Nel 2020 sono stati impiantati 49 embrioni nel quadro del programma, mentre dopo il primo trimestre del 2021 sono già stati 44. Per incentivare il programma sono stati stanziati 917 milioni di Dram (all’incirca 1 milione e 457mila euro), cifra più che triplicata rispetto allo scorso anno.

Secondo Eduard Hambardzumyan, presidente della società armena per la medicina riproduttiva, i dottori avevano iniziato a pensare di dar vita a questa opportunità per i genitori a cui sono morti i figli, dopo la fine della guerra. “Quando i genitori che hanno perso i loro figli hanno iniziato a far domanda da noi, abbiamo capito che avremmo dovuto attivarci. Loro desiderano essere genitori nuovamente. Ed è un atto eroico. Queste persone dovrebbero essere un esempio per tutti noi, dovremmo guardare avanti, procreare, rafforzare lo stato”.

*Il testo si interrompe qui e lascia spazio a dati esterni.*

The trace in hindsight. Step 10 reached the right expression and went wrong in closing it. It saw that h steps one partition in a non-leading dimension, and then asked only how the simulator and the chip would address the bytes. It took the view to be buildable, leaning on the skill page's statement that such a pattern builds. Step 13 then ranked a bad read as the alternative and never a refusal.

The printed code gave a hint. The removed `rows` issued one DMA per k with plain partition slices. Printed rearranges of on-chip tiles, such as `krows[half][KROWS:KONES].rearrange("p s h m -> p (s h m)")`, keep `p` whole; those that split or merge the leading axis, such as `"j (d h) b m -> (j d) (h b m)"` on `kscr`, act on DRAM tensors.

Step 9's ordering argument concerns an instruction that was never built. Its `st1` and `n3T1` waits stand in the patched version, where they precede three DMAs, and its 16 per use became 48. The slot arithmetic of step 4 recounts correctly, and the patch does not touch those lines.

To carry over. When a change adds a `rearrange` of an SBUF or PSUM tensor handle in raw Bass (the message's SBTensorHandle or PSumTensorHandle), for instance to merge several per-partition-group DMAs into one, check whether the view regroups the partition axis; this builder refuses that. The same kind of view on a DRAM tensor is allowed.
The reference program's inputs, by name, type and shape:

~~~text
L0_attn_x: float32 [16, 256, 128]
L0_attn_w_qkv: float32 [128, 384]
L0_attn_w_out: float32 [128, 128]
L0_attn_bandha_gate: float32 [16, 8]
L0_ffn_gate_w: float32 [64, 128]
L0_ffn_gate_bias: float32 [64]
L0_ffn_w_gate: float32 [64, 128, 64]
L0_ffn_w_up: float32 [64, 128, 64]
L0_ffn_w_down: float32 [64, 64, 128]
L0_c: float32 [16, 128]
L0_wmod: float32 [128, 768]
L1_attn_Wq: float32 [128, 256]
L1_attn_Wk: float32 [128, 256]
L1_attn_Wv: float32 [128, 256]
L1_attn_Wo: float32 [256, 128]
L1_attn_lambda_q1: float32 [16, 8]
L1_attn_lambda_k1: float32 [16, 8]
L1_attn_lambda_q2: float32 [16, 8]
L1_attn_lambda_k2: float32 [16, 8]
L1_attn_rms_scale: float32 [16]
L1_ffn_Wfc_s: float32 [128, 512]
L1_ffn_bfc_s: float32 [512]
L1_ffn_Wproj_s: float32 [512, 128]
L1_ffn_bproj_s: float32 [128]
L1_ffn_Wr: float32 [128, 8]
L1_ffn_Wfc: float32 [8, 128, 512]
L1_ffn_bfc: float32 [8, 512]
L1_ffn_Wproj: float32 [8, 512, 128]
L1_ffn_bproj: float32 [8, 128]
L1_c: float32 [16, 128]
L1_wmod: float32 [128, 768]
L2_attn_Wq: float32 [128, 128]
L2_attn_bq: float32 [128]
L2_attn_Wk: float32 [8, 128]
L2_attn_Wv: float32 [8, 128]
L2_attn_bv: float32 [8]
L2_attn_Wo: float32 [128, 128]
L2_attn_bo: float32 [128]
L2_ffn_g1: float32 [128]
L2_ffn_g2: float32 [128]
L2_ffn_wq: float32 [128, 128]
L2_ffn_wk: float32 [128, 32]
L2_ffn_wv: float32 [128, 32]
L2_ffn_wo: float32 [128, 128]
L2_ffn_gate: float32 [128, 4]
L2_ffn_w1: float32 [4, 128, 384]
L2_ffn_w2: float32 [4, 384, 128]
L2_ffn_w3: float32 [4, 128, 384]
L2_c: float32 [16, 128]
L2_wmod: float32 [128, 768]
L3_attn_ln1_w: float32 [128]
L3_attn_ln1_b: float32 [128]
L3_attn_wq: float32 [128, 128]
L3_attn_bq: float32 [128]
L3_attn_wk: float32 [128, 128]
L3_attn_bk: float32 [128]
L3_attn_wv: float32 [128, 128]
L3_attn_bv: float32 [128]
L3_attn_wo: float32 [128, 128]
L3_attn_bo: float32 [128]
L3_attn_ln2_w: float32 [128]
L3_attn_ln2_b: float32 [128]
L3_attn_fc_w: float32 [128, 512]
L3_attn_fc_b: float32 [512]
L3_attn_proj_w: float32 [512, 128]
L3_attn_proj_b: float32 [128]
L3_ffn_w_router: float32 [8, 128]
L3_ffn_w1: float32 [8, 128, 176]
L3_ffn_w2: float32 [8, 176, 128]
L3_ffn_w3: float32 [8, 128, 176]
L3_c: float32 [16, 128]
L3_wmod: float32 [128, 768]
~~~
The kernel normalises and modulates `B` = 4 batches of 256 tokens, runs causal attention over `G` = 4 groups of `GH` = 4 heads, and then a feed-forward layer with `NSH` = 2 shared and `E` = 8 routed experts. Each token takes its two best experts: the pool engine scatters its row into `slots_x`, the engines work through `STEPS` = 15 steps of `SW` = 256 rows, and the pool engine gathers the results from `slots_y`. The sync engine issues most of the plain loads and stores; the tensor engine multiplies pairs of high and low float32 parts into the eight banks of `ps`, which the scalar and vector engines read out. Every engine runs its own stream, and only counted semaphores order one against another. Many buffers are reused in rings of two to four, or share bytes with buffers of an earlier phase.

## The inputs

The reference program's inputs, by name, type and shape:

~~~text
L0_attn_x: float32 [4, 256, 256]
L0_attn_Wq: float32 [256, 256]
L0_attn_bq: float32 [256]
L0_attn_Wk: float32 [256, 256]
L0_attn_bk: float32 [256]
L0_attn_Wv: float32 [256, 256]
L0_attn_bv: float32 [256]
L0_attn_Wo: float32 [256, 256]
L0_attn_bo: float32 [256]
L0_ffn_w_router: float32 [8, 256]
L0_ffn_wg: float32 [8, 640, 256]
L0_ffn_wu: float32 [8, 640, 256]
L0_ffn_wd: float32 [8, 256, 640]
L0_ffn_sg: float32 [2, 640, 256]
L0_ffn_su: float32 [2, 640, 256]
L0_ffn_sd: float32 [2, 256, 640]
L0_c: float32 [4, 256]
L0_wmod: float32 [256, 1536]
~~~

“Poche persone nel nostro vicinato sanno che io e mio marito abbiamo questa intenzione. Qualche volta me la prendo con la mia età; da una parte credo che essere madre adesso non sia giusto, ma dall’altra sono convinta di questa scelta. Inoltre devo essere un esempio per gli altri. Ora prego Dio di darmi la buona salute per essere madre e avere una normale gravidanza”, sostiene Anna, aggiungendo che, se potrà, avrà poi un altro figlio.